Exercise objective:
Every line below that includes the word "four" needs to be copied.

Data records:
-=-=-

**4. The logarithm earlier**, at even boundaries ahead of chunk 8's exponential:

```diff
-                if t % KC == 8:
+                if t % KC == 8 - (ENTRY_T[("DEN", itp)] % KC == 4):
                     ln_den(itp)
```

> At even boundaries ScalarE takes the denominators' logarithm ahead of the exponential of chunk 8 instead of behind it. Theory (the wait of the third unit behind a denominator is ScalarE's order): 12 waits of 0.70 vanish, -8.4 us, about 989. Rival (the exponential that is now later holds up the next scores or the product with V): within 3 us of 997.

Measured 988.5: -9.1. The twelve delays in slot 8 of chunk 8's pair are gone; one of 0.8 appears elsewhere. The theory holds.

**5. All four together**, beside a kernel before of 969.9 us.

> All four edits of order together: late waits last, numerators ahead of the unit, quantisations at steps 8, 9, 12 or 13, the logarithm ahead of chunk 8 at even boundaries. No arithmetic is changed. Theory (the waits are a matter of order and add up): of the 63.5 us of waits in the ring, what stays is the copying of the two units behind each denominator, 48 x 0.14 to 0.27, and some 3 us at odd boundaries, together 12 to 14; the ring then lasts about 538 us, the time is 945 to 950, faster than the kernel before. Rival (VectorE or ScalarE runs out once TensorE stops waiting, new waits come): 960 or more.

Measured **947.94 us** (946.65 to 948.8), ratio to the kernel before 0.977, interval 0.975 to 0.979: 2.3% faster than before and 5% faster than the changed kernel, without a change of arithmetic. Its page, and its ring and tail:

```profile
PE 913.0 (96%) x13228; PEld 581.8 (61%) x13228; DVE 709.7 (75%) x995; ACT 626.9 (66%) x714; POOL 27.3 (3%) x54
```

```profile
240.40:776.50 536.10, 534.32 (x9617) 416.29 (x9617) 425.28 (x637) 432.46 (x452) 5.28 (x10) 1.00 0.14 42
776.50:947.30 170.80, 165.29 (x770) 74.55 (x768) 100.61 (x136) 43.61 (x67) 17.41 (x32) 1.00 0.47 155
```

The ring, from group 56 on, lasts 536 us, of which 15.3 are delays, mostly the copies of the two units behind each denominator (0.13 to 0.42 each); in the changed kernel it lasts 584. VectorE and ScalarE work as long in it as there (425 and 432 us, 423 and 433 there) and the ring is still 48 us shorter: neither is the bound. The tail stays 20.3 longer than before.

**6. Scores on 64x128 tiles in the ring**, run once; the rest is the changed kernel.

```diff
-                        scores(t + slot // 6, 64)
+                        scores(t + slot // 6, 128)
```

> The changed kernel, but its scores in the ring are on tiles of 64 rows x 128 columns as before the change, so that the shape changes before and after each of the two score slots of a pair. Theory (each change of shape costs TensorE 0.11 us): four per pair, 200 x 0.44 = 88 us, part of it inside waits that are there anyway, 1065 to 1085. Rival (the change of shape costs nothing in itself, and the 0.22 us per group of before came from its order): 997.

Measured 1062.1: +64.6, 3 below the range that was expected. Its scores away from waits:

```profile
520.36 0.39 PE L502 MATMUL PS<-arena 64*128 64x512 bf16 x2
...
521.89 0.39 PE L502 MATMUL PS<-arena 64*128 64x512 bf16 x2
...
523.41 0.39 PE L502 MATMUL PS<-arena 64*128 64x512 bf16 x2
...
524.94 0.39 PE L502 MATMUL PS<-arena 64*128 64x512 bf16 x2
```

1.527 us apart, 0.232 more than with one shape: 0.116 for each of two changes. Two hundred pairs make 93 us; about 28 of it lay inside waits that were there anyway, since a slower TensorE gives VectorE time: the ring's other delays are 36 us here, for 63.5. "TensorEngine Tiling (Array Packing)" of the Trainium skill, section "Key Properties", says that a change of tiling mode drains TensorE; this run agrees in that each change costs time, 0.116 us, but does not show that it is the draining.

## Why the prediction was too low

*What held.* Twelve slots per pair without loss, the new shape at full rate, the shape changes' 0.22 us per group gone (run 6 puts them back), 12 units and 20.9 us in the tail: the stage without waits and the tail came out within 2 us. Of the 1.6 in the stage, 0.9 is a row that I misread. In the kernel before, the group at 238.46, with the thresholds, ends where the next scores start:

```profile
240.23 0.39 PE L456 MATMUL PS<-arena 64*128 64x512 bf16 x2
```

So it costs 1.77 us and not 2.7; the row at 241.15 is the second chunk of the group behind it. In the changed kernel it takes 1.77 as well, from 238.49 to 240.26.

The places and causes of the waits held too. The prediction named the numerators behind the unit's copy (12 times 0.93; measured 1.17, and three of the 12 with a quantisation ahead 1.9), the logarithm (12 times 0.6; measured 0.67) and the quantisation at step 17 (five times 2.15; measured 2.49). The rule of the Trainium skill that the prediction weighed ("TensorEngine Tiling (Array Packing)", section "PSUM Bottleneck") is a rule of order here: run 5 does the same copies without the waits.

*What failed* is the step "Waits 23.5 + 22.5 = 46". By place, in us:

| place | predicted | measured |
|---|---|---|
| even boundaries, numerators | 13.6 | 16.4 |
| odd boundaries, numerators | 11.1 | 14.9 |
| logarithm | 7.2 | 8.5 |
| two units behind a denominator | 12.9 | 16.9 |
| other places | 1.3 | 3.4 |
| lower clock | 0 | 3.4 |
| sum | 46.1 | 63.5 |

-=-=-

Your response:
**5. All four together**, beside a kernel before of 969.9 us.
> All four edits of order together: late waits last, numerators ahead of the unit, quantisations at steps 8, 9, 12 or 13, the logarithm ahead of chunk 8 at even boundaries. No arithmetic is changed. Theory (the waits are a matter of order and add up): of the 63.5 us of waits in the ring, what stays is the copying of the two units behind each denominator, 48 x 0.14 to 0.27, and some 3 us at odd boundaries, together 12 to 14; the ring then lasts about 538 us, the time is 945 to 950, faster than the kernel before. Rival (VectorE or ScalarE runs out once TensorE stops waiting, new waits come): 960 or more.
> The changed kernel, but its scores in the ring are on tiles of 64 rows x 128 columns as before the change, so that the shape changes before and after each of the two score slots of a pair. Theory (each change of shape costs TensorE 0.11 us): four per pair, 200 x 0.44 = 88 us, part of it inside waits that are there anyway, 1065 to 1085. Rival (the change of shape costs nothing in itself, and the 0.22 us per group of before came from its order): 997.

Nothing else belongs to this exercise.